:: DATA FOR THE TASK

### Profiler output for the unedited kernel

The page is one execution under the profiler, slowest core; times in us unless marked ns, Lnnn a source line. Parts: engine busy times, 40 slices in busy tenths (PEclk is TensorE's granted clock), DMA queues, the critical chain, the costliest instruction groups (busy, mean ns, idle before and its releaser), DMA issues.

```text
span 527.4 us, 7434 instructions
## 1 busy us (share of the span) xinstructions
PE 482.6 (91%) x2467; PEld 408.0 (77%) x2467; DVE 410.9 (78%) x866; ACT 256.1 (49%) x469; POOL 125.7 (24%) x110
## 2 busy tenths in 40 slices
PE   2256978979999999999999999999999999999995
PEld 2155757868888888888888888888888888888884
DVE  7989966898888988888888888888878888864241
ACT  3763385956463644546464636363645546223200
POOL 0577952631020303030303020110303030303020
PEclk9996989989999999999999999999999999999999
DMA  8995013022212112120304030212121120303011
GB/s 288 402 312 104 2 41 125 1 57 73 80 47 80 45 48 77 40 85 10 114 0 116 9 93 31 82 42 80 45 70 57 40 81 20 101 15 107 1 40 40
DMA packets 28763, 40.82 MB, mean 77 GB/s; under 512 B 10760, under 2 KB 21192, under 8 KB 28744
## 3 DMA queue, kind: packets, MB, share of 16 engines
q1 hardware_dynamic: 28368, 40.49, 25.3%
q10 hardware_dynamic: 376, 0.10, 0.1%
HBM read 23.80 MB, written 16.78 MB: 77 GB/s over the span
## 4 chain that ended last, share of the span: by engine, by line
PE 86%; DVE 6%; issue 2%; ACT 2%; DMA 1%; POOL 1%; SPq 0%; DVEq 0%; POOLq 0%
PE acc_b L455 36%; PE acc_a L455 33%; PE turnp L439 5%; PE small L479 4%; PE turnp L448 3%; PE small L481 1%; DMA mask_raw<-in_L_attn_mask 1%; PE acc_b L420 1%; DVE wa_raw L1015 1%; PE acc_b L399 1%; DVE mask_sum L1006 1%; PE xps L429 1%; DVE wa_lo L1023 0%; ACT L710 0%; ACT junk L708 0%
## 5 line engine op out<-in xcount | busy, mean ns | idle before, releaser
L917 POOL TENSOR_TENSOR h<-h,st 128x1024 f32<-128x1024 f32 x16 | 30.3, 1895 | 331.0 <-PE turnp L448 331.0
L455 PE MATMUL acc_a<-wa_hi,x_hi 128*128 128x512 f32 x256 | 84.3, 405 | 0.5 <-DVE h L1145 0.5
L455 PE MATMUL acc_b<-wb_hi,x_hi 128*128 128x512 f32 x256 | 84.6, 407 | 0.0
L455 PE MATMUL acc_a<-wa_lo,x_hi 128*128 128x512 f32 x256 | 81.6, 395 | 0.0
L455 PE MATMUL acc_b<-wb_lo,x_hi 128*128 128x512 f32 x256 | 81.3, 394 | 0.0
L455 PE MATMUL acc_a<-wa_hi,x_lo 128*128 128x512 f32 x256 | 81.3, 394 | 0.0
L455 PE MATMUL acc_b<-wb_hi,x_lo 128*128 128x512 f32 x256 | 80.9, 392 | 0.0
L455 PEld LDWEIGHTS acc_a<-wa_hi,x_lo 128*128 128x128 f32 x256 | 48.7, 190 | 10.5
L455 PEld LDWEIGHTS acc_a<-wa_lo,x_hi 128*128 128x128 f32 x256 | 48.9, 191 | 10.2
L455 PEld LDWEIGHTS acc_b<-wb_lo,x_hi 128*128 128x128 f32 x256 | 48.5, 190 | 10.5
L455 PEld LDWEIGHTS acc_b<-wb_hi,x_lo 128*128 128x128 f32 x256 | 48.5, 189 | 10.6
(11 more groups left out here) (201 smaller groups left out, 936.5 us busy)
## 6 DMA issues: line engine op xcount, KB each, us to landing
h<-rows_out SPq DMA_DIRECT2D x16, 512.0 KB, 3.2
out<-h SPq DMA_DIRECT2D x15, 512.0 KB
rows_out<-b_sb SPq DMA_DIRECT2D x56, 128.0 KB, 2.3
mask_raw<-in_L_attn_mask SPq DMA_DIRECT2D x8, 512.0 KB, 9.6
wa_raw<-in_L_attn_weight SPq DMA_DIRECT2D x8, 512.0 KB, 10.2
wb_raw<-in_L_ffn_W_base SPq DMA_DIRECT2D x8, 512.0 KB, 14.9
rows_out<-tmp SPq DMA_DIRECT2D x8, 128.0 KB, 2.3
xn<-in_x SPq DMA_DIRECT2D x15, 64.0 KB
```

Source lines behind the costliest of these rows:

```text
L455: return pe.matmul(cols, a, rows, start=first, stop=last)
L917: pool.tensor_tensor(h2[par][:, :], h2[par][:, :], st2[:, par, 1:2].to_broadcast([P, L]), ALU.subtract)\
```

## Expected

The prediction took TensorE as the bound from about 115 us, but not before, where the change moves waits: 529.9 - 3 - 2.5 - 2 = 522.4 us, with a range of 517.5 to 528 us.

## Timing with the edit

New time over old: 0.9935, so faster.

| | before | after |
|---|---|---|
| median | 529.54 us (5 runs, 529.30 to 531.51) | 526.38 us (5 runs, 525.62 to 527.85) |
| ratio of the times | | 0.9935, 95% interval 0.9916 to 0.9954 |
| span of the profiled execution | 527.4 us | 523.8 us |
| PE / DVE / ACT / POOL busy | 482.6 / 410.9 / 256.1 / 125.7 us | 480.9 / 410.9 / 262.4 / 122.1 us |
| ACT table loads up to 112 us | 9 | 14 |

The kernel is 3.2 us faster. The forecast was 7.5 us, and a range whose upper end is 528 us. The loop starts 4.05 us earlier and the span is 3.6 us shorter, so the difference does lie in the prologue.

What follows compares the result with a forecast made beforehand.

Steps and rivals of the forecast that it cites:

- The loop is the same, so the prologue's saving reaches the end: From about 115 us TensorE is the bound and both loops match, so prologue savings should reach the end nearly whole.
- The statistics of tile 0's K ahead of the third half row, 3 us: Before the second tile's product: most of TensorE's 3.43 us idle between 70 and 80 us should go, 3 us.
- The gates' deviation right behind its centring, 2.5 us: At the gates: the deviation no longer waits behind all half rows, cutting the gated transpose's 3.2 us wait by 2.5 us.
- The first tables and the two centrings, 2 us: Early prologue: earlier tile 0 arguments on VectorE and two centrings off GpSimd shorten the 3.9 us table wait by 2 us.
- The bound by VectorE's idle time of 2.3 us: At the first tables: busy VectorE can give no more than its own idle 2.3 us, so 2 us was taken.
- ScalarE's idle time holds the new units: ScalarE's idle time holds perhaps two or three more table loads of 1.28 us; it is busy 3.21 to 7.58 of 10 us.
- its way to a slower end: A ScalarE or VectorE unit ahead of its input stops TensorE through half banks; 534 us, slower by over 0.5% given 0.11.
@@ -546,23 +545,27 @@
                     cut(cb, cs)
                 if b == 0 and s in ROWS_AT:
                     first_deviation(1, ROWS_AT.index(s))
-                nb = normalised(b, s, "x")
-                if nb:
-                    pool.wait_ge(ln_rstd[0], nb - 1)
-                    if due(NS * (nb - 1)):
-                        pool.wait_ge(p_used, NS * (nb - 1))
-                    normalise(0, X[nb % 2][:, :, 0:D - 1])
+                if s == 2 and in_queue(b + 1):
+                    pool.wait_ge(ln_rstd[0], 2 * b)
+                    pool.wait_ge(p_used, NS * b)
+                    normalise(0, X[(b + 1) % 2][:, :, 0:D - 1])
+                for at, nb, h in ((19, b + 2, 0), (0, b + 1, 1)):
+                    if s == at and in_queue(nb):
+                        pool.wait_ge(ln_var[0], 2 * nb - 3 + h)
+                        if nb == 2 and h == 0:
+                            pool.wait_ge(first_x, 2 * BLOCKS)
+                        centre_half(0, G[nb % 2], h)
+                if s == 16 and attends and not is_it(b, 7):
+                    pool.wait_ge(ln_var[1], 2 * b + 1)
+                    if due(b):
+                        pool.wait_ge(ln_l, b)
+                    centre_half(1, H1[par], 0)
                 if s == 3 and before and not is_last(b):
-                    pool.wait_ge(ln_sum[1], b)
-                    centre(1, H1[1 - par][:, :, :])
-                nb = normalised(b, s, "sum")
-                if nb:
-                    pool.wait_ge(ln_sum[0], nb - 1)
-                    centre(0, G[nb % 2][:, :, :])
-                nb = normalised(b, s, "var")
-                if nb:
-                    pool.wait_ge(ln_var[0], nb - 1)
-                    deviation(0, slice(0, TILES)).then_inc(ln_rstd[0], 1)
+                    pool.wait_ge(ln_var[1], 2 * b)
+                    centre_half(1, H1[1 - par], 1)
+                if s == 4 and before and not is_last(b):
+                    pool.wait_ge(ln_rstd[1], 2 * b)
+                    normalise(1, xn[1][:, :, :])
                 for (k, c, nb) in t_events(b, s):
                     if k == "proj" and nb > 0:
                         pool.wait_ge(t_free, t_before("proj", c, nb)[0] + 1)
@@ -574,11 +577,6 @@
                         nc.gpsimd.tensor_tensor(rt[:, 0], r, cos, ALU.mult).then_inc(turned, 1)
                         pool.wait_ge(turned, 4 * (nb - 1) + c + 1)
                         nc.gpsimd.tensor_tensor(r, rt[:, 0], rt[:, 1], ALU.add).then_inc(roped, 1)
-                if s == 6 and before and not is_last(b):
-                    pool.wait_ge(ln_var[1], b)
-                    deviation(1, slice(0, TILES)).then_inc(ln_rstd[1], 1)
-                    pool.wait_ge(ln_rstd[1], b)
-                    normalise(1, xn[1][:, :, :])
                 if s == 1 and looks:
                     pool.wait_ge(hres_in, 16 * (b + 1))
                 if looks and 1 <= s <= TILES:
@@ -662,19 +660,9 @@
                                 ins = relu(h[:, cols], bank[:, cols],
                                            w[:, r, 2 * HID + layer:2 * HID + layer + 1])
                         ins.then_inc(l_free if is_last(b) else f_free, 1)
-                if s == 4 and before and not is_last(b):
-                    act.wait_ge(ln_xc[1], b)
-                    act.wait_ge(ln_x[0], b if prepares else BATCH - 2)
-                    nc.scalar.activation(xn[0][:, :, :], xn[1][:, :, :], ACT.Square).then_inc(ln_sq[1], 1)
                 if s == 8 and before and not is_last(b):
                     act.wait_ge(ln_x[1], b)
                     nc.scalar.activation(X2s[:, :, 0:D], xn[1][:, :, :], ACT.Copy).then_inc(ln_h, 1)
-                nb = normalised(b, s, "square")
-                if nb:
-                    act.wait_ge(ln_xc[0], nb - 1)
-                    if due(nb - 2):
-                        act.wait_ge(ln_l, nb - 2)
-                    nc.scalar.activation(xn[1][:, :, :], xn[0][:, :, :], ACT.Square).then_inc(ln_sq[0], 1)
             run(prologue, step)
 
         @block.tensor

::::
:: DATA FOR THE TASK

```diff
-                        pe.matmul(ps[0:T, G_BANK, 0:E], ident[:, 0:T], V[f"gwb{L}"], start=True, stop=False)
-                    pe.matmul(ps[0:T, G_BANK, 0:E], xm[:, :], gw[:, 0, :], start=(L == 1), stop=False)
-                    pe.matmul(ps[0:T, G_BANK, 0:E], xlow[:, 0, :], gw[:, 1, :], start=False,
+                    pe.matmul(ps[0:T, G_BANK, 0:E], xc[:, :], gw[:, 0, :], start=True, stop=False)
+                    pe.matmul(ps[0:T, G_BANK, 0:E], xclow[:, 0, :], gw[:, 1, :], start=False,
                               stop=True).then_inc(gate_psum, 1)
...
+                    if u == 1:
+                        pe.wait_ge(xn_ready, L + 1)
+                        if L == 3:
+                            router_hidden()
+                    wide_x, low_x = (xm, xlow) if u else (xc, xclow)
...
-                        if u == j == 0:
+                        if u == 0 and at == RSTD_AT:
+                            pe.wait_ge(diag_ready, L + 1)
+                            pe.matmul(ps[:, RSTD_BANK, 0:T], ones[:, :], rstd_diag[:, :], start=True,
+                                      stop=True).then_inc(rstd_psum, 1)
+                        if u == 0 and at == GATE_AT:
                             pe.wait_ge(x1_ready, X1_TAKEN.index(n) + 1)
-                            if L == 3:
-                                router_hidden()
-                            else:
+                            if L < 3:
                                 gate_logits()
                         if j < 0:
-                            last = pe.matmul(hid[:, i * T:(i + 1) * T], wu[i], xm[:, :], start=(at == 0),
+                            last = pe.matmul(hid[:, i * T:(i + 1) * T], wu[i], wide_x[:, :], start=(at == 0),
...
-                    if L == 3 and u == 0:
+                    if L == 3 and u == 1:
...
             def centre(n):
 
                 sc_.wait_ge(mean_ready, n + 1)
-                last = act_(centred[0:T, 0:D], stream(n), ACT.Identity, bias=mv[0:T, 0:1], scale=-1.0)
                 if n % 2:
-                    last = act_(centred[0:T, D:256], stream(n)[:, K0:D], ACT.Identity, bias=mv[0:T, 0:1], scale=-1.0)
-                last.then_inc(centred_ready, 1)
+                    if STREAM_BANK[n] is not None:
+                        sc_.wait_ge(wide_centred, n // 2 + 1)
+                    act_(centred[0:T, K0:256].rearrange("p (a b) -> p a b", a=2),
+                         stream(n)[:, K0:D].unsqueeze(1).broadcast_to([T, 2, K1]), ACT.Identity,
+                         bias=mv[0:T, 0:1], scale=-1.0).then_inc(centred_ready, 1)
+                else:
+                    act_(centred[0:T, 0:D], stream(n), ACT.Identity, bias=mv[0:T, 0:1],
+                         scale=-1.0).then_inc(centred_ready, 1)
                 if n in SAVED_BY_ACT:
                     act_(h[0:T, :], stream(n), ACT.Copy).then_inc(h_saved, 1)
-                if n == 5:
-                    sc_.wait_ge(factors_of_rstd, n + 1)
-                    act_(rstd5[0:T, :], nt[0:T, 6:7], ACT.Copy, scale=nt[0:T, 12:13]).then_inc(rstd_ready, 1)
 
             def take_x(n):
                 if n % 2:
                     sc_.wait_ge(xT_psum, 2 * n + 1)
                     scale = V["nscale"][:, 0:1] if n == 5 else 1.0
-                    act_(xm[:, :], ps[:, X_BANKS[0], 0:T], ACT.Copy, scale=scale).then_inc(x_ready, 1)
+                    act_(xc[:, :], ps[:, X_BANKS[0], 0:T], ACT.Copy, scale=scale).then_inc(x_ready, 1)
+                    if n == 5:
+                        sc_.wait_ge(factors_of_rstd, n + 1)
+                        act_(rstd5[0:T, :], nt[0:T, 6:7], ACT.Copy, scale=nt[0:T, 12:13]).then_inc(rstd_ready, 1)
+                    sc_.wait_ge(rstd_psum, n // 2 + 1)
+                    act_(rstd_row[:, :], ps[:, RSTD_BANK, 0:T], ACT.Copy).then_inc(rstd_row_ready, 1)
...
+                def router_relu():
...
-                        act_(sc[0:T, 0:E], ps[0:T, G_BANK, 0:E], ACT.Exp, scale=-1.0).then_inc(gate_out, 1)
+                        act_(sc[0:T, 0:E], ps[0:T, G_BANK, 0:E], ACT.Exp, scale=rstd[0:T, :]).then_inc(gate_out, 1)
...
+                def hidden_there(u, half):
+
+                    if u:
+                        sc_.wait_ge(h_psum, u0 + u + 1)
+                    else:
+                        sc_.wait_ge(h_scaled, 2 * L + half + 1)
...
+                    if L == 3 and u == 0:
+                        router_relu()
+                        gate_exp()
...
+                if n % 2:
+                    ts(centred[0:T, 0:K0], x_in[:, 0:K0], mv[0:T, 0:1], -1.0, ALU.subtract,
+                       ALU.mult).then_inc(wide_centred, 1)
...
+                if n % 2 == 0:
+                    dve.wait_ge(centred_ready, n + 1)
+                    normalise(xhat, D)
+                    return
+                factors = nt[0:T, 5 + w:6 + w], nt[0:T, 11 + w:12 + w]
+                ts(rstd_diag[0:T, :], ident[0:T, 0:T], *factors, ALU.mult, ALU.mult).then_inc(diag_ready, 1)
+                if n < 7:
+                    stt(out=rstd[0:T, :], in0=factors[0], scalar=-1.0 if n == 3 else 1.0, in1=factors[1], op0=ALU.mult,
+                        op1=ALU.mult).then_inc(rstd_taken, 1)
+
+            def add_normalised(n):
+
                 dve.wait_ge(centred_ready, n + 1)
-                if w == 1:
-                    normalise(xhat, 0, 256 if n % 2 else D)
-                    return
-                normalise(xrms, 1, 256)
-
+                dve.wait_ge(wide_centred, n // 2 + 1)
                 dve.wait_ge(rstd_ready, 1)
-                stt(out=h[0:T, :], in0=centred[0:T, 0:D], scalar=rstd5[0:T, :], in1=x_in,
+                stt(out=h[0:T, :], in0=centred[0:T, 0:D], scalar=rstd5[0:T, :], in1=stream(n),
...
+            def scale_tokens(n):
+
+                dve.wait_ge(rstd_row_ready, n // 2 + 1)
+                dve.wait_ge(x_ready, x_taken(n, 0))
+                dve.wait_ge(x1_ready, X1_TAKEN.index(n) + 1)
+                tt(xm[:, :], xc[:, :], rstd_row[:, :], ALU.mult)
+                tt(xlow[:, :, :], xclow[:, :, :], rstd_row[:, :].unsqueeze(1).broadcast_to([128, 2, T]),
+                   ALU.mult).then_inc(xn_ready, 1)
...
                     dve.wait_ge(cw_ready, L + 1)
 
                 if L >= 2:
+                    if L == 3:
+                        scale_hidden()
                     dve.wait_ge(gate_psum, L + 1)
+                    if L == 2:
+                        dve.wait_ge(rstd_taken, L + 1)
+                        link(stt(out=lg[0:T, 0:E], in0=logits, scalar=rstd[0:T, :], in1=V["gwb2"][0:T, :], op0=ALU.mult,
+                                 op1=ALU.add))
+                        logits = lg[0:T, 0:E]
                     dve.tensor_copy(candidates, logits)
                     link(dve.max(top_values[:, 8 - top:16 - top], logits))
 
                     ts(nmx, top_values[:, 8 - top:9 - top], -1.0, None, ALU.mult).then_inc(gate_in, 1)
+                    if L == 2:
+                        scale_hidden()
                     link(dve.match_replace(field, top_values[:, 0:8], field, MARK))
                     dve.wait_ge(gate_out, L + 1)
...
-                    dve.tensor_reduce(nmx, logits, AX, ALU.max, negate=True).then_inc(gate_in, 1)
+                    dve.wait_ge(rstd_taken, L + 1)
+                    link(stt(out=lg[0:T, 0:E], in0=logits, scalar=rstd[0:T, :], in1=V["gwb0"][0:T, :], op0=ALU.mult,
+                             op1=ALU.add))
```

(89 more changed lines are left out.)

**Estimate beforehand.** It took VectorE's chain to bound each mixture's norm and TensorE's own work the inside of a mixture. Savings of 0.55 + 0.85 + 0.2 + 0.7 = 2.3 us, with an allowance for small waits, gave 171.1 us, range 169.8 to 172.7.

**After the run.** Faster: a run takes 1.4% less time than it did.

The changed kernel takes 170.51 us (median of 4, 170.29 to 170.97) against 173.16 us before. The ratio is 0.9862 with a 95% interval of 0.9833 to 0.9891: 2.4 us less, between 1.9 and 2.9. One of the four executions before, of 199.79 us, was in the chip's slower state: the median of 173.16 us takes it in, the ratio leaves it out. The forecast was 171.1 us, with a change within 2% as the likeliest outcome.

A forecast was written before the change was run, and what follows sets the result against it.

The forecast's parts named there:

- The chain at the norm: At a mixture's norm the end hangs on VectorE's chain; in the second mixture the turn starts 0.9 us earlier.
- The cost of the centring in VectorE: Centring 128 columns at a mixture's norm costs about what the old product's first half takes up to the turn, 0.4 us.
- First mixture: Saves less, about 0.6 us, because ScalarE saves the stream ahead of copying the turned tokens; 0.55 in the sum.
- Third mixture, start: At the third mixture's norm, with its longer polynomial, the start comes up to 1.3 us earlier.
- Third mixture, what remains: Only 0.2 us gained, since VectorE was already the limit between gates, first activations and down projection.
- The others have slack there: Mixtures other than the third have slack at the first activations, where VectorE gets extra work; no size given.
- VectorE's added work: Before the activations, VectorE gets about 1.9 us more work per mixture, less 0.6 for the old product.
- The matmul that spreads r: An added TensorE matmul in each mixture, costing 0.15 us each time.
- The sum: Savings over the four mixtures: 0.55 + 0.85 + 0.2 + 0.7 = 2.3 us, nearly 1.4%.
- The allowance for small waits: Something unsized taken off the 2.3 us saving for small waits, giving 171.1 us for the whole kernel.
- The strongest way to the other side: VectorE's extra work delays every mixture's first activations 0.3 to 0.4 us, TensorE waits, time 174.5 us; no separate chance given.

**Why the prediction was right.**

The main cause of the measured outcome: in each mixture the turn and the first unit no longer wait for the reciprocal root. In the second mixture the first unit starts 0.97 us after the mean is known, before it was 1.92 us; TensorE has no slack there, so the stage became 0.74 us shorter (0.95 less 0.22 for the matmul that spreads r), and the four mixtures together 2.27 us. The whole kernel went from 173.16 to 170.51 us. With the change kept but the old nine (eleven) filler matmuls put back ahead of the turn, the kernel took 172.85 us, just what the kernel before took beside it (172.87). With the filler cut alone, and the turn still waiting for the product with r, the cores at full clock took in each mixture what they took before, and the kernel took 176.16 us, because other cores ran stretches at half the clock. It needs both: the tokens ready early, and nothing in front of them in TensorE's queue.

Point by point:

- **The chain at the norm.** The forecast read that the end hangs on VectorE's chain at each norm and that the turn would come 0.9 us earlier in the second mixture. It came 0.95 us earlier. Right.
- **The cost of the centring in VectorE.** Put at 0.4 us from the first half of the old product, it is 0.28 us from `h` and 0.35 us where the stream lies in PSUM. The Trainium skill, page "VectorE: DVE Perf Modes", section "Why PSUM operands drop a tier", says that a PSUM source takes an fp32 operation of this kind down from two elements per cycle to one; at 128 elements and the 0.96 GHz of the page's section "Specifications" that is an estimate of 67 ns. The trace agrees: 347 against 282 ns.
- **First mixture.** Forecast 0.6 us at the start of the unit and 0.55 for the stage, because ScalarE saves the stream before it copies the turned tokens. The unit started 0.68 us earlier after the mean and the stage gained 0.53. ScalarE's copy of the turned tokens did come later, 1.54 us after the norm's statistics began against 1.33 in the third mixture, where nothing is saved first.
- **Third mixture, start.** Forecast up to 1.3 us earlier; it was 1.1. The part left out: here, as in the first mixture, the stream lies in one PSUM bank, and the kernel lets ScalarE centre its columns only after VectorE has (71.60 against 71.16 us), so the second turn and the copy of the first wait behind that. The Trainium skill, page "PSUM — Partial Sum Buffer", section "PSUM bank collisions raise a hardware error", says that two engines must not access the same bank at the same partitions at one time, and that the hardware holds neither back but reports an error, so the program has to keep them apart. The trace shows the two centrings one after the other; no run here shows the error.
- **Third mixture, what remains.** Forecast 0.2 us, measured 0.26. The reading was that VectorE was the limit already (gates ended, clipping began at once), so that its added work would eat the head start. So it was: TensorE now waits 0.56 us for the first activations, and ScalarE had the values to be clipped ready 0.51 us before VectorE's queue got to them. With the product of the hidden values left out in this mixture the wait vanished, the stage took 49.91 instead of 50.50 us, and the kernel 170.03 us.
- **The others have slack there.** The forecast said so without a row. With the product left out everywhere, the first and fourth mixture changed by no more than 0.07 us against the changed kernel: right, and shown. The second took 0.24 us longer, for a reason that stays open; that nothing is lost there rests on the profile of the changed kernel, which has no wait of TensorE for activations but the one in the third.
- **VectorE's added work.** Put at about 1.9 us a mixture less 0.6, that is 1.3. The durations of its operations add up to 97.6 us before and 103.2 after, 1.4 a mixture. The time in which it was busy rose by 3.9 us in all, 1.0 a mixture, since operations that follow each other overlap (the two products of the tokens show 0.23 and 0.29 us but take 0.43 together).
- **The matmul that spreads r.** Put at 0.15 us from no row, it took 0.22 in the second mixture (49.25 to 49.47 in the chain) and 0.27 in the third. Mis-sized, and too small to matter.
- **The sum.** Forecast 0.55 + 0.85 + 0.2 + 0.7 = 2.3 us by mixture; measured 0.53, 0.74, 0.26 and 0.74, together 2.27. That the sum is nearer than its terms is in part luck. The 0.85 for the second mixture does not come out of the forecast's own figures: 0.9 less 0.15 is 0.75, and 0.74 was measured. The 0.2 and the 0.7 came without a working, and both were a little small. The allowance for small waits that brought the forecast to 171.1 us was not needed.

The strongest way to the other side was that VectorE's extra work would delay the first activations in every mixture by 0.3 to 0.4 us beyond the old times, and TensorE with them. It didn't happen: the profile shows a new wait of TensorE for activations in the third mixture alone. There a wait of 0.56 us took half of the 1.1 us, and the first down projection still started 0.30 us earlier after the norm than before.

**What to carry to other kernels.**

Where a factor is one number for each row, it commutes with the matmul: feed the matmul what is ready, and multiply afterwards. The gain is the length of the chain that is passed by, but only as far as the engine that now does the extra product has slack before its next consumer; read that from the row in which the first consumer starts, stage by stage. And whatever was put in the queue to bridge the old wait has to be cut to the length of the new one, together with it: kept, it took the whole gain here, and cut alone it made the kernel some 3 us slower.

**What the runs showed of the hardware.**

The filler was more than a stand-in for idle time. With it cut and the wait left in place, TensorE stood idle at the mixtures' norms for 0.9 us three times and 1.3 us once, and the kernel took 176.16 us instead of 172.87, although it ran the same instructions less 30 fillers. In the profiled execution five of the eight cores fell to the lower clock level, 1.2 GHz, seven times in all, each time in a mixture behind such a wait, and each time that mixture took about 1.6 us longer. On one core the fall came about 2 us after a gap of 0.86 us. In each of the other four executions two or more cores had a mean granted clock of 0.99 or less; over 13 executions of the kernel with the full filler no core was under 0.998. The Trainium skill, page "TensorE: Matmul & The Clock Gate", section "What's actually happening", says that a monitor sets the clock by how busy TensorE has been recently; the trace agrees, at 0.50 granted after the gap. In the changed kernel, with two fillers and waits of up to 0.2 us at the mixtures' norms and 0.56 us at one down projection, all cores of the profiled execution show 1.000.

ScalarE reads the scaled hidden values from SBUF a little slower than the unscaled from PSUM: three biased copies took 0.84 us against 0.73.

::::

TASK INSTRUCTIONS:
An exact copy of the lines above, from the one containing "- The sum: Savings" through the one containing "- The allowance", is the whole of the answer.

EXPECTED OUTPUT:
- The sum: Savings over the four mixtures: 0.55 + 0.85 + 0.2 + 0.7 = 2.3 us, nearly 1.4%.
- The allowance for small waits: Something unsized taken off the 2.3 us saving for small waits, giving 171.1 us for the whole kernel.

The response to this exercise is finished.